In a large bowl, beat together the eggs and sugars with a hand mixer or stand mixer for about 5 minutes, until the sugar is almost all dissolved into the eggs. Test: rub some between two fingers and it shouldn’t feel grainy.
¾ cup white granulated sugar, ¼ cup brown sugar, 2 large eggs, room temperature
In a bowl or saucepan, combine the butter, chocolate and instant coffee powder and melt it in the microwave or on the stove. Make sure to stir it to prevent it from burning. Take it off the heat.
⅓ cup unsalted butter, melted, 200 g dark chocolate, ¾ teaspoon instant coffee powder
Add in the cocoa powder to the butter and chocolate mixture while it's still hot. Let it cool slightly.
⅓ cup dutch cocoa powder
Add it into the egg and sugar mixture and beat until completely combined and stir in vanilla.
¾ teaspoon vanilla extract
Add in the flour, salt, baking powder and chocolate chips. Fold it in until just combined. Make sure not to over-mix.

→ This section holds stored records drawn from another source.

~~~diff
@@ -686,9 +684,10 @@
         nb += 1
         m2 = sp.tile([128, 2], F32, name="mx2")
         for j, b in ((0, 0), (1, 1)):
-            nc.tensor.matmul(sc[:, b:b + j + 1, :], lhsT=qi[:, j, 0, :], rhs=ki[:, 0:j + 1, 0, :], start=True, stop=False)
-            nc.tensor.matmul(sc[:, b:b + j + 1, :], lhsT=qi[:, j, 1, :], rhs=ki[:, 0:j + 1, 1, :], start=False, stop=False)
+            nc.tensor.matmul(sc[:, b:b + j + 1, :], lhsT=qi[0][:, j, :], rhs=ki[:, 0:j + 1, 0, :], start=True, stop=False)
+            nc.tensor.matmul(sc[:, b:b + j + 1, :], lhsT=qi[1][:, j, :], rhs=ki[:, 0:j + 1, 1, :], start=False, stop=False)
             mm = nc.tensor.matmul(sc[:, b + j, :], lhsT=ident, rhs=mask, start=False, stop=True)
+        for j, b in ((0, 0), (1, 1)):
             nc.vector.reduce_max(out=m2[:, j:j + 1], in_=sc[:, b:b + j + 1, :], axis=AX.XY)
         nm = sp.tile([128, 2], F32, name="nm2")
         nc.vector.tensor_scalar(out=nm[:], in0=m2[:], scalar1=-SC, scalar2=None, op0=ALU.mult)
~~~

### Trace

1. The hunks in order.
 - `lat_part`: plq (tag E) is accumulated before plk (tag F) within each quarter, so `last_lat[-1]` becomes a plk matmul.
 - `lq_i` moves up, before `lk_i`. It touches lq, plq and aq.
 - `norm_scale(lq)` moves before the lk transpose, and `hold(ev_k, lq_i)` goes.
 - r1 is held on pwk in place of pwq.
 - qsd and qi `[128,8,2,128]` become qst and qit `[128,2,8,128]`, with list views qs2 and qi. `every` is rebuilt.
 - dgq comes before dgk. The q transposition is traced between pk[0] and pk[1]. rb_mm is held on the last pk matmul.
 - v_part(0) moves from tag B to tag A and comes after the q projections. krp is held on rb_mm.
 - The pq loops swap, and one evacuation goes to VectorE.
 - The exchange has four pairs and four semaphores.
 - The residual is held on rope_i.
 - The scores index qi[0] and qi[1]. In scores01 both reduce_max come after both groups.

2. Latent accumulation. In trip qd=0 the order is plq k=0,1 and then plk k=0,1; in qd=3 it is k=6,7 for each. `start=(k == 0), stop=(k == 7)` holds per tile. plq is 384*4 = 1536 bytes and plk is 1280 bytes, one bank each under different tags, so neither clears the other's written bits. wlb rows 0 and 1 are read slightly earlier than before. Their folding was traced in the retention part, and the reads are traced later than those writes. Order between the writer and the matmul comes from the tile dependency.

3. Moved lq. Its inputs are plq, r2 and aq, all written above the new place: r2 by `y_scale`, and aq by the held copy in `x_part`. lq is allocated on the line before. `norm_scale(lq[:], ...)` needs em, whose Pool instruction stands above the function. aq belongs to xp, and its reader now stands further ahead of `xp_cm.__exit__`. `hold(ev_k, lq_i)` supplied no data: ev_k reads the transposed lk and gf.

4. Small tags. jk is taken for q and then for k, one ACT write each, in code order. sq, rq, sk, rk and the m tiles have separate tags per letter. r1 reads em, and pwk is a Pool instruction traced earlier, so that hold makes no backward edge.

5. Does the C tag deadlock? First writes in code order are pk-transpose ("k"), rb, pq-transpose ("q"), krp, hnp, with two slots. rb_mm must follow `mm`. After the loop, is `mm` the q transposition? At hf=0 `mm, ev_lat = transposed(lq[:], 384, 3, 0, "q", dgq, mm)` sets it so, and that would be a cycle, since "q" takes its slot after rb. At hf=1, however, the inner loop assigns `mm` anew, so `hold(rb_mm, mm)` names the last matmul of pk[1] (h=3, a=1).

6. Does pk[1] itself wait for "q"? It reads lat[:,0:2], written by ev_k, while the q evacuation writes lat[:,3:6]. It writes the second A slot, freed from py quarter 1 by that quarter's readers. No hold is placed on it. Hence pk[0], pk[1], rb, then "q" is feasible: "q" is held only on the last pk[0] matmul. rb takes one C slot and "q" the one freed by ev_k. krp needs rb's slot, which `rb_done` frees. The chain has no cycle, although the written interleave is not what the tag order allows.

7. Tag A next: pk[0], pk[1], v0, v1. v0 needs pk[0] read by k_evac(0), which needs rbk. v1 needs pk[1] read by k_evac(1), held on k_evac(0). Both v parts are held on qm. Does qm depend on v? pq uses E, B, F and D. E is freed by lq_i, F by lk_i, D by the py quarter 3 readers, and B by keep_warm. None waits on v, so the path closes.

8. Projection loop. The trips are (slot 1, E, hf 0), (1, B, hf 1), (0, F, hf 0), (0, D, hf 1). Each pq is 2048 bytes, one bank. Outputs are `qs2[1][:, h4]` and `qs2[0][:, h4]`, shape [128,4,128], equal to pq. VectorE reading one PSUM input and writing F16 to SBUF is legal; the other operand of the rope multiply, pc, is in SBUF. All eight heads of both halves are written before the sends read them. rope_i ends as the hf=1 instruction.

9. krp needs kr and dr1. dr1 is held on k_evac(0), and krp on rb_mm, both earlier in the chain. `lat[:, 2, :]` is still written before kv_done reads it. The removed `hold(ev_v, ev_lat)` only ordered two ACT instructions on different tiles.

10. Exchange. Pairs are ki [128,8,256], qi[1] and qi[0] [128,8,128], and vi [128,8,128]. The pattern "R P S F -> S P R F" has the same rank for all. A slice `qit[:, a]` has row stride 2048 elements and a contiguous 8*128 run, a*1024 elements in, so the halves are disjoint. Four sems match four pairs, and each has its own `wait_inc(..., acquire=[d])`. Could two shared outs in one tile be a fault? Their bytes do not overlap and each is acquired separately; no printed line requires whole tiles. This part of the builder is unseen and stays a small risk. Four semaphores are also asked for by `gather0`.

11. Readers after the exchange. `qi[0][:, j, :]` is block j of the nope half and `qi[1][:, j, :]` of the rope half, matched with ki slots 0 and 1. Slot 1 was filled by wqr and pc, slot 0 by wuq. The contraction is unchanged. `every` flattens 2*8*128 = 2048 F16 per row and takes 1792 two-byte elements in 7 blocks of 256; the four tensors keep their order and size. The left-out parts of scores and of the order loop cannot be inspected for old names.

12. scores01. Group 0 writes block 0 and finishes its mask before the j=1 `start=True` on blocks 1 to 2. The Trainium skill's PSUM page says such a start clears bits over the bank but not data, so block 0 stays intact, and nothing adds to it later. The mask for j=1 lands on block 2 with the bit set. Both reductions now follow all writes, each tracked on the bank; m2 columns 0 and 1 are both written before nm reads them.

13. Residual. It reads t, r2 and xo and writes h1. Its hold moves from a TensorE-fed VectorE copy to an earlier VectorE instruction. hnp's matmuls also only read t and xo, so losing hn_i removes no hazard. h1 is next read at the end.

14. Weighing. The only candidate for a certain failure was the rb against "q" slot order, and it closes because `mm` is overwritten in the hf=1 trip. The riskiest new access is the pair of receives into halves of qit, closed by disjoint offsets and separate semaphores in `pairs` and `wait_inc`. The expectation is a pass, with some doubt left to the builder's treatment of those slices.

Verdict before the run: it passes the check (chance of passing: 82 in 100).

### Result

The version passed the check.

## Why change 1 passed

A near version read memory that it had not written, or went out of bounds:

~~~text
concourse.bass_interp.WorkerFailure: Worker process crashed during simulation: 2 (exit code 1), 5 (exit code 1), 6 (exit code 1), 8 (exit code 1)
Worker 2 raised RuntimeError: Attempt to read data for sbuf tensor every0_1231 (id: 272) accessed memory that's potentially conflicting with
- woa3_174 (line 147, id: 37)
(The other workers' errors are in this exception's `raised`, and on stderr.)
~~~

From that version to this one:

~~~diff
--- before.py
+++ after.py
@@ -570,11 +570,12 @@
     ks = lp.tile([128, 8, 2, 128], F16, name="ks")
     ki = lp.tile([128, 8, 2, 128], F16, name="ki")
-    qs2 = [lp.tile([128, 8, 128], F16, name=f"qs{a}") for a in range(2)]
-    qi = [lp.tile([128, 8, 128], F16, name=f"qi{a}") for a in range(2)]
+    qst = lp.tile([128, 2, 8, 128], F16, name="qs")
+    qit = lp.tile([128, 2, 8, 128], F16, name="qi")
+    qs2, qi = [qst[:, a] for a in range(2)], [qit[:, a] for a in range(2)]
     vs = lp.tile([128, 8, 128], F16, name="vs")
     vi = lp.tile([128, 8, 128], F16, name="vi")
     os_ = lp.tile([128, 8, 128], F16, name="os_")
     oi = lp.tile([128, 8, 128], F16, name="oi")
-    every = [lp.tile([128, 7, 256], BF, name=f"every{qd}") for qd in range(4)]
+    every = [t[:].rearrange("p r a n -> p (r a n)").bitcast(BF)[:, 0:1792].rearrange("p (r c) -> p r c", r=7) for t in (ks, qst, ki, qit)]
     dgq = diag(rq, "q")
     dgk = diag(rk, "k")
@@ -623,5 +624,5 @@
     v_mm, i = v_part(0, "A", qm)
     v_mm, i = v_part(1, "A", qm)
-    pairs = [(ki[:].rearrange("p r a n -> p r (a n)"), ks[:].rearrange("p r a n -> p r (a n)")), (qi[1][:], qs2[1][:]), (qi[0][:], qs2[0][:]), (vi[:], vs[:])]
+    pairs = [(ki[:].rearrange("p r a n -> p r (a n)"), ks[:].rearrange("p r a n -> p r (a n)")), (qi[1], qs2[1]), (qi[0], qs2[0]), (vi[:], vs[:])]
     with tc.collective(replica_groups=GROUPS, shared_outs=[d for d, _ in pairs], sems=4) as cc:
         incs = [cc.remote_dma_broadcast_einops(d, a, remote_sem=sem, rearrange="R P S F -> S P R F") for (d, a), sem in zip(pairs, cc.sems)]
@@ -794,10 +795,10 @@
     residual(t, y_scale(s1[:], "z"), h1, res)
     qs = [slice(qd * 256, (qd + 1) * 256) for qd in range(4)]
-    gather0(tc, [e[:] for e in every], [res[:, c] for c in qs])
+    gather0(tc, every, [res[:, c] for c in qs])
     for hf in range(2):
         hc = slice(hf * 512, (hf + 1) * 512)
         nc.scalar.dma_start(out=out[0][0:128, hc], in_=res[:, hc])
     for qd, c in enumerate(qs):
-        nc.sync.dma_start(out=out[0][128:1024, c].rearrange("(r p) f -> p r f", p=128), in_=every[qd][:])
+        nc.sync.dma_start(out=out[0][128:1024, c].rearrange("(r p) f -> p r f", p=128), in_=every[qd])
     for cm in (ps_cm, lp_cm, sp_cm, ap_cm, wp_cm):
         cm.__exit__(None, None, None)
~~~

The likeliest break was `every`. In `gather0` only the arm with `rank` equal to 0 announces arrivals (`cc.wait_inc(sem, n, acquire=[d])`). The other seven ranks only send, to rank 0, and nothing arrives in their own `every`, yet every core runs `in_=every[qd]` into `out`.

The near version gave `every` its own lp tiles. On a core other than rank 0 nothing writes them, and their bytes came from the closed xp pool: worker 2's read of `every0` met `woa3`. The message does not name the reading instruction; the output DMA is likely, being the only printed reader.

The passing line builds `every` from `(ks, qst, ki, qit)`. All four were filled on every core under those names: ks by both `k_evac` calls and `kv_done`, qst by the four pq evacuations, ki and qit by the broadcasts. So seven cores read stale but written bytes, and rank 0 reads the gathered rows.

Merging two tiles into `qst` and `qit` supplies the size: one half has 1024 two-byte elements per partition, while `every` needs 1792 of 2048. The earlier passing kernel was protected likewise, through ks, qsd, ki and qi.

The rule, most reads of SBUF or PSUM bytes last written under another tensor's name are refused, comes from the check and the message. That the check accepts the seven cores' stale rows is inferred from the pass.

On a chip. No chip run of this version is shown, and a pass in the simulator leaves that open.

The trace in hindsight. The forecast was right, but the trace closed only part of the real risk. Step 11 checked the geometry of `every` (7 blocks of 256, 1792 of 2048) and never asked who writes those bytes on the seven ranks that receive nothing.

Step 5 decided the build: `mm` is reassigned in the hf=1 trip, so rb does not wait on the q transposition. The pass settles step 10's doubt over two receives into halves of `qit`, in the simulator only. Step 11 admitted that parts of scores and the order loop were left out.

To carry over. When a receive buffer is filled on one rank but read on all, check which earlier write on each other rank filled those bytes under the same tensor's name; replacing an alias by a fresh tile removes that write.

¾ cup all-purpose flour, ¾ teaspoon baking powder, ½ teaspoon salt, ½ cup chocolate chips
Cover the dough and refrigerate until it just slightly firms up to be able to scoop into cookies. About 20-30 minutes. Don't leave it in the fridge for too long as the dough will kind of dry out and the cookies won't come out as shiny. Preheat the oven to 350℉ while the cookie dough is in the fridge.
Scoop the dough onto a lined baking sheet using a 1.5 tablespoon cookie scoop, placed around 2 inches apart.
Bake for 10-12 minutes until the bottom and edges are set. For more gooey/fudgy cookies, bake for around 10 minutes. For cookies that are a bit more set, bake for around 12 minutes. After taking them out of the oven, I like to bang, or drop the pan on the counter. This helps the cookies crack a little bit more.
As the cookies cool, after a few hours, the cookies will set up more.
Let the cookies cool and store in an airtight container.